The study, titled “Turning point for US diets? Recessionary effects or behavioral shifts in foods purchased and consumed” was posted at the online site of The American Journal of Clinical Nutrition.

“We found U.S. consumers changed their eating and food purchasing habits significantly beginning in 2003, when the economy was robust, and continued these habits to the present,” said Shu Wen Ng, assistant professor of nutrition at UNC’s Gillings School of Global Public Health and the study’s first author.

“These changes in food habits persist independent of economic conditions linked with the Great Recession or food prices,” Ng said. “The calorie consumption was declining at a rate of about 34 calories less per year among children aged 2-18 between 2003 and 2010 (vs. only 14 kcal/day among adults decline per year). The declines in food purchases after adjusting for all the economic changes was also at a rate of 34 kcal/capita per year among households with children between 2000 and 2011.”

Ng adds that this dramatic turn in dietary behavior is more likely the outcome of sustained and persistent public health efforts aimed at raising awareness about the importance of healthy eating, providing better information about food choices, and discouraging unhealthy dietary choices.
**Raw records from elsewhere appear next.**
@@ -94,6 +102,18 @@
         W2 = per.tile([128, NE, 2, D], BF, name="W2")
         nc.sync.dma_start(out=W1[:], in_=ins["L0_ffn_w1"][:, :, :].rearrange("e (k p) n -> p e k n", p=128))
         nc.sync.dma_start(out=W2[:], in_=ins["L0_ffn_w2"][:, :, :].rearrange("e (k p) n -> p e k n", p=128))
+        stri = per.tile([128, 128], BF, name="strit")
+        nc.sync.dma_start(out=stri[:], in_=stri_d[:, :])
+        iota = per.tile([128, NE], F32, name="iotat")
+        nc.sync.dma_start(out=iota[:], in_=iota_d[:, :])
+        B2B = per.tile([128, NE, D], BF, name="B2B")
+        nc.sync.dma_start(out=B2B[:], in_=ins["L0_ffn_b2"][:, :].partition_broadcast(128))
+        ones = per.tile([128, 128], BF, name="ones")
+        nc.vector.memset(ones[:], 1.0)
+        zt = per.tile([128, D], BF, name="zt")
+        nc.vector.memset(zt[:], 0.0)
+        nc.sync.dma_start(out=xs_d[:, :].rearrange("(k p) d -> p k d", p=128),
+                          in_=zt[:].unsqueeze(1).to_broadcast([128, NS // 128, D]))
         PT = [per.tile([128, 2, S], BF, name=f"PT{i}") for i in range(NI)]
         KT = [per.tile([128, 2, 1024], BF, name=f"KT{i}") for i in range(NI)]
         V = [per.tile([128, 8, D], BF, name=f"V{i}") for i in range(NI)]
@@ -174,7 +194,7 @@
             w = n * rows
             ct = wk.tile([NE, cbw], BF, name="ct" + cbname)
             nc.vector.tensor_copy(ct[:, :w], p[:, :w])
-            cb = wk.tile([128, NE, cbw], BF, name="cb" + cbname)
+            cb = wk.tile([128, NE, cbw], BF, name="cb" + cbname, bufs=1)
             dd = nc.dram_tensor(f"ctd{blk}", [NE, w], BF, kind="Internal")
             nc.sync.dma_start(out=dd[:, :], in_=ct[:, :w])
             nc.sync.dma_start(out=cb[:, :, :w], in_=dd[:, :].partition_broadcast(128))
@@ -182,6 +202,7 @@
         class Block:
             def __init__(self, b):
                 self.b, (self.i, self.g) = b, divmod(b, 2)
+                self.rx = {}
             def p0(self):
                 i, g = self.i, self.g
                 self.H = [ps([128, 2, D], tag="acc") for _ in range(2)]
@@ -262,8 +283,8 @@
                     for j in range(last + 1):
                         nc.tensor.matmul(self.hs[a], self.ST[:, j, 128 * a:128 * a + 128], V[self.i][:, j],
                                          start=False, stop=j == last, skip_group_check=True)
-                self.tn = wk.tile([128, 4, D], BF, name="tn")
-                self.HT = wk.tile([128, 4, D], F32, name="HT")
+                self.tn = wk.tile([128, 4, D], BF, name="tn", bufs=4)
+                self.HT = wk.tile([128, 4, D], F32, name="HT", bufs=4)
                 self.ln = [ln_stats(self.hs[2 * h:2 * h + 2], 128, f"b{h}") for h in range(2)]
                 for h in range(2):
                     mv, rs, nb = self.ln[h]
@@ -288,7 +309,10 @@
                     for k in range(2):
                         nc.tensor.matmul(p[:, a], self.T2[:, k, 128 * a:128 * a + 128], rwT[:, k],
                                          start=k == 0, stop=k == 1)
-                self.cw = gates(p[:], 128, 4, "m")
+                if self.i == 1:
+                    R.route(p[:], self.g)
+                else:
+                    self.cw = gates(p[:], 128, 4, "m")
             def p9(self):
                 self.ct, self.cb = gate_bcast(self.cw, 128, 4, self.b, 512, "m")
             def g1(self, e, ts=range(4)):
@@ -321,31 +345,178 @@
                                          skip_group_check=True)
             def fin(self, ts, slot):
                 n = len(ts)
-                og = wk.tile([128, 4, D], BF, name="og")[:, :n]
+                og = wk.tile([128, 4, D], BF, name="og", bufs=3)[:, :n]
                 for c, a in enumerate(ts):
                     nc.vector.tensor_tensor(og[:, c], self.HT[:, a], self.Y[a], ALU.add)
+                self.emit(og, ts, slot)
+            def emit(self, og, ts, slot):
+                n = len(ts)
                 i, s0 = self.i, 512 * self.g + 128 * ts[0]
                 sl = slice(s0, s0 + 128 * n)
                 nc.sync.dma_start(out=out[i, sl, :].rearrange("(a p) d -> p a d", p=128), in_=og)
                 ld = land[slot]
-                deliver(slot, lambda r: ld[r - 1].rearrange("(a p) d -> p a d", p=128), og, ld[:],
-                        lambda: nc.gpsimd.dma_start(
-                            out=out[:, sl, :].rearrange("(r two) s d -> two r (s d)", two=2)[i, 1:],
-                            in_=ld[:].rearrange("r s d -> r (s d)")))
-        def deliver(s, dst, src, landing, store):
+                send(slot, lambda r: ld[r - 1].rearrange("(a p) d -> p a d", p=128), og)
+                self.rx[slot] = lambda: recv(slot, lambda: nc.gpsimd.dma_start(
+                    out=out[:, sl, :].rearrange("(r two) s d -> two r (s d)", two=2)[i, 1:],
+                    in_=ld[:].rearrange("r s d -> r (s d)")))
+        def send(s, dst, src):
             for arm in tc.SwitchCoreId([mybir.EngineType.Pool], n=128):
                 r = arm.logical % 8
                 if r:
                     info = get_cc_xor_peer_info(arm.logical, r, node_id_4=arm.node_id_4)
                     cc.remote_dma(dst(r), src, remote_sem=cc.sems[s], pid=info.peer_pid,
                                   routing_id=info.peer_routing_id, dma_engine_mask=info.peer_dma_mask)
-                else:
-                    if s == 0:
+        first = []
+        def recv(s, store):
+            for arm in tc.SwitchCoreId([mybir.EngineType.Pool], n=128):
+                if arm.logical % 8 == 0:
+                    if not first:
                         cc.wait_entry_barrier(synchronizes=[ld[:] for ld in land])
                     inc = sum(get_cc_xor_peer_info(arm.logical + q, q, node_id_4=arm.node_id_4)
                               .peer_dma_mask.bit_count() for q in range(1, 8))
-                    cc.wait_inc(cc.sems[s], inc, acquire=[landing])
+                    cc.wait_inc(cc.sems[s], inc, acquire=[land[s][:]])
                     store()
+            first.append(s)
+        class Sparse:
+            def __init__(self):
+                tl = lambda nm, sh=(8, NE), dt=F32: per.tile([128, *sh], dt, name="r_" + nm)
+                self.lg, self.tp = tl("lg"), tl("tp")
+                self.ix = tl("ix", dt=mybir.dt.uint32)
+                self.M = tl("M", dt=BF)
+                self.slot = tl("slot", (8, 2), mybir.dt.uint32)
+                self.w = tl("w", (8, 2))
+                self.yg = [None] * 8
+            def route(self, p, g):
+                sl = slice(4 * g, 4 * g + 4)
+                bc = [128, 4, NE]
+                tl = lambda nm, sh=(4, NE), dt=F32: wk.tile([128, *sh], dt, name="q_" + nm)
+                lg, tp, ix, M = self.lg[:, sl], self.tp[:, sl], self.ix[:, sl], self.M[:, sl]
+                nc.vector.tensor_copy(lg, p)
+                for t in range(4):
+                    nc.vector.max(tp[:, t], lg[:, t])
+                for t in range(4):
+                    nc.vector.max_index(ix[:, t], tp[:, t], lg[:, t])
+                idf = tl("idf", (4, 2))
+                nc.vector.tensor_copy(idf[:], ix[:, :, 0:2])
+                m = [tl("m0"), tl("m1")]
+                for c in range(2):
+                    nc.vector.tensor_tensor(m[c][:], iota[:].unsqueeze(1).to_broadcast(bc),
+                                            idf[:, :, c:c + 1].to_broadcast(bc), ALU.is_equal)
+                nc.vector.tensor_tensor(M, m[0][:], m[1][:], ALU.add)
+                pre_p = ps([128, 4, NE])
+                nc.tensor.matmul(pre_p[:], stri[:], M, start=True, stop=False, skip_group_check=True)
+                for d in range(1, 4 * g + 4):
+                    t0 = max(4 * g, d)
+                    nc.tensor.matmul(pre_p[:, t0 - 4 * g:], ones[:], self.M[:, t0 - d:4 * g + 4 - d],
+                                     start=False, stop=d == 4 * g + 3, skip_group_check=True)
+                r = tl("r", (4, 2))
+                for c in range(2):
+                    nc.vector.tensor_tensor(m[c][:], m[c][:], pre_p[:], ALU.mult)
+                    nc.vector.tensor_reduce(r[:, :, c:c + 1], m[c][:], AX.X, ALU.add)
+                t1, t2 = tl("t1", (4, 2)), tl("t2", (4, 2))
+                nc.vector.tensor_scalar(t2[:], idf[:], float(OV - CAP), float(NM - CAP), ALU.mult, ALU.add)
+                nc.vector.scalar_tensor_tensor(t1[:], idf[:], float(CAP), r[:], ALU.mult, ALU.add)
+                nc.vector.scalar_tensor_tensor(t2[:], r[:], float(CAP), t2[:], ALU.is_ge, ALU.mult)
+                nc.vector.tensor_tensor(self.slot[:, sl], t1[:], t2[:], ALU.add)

While noted that the specific contributors for these changes in behavior are not quantifiable, he suggested greater attention by the public and journalists to obesity overall, particularly to soft drinks and other high-calorie sugary beverages; and the changes made by food companies or retailers may have produced significant rises in the awareness among consumers about the role of food.

In order to take back control of your health and to have healthy vibrant children like previous generations, adults have to lead the way, not the idea of what ever keeps little Johnny happy. I couldn’t leave the dinner table without having first eaten my nasty vegetables, neither could my husband, and candy and soda pop was a special treat not an everyday food item. I expect that was much the same story for everyone living in rural areas during the 50’s, 60’s and early 70’s. Maybe that is why even today rural areas have some of the lowest rates of obesity over inner city’s.

It’s not time for a diet, it’s time for real food’s grown by real farmers.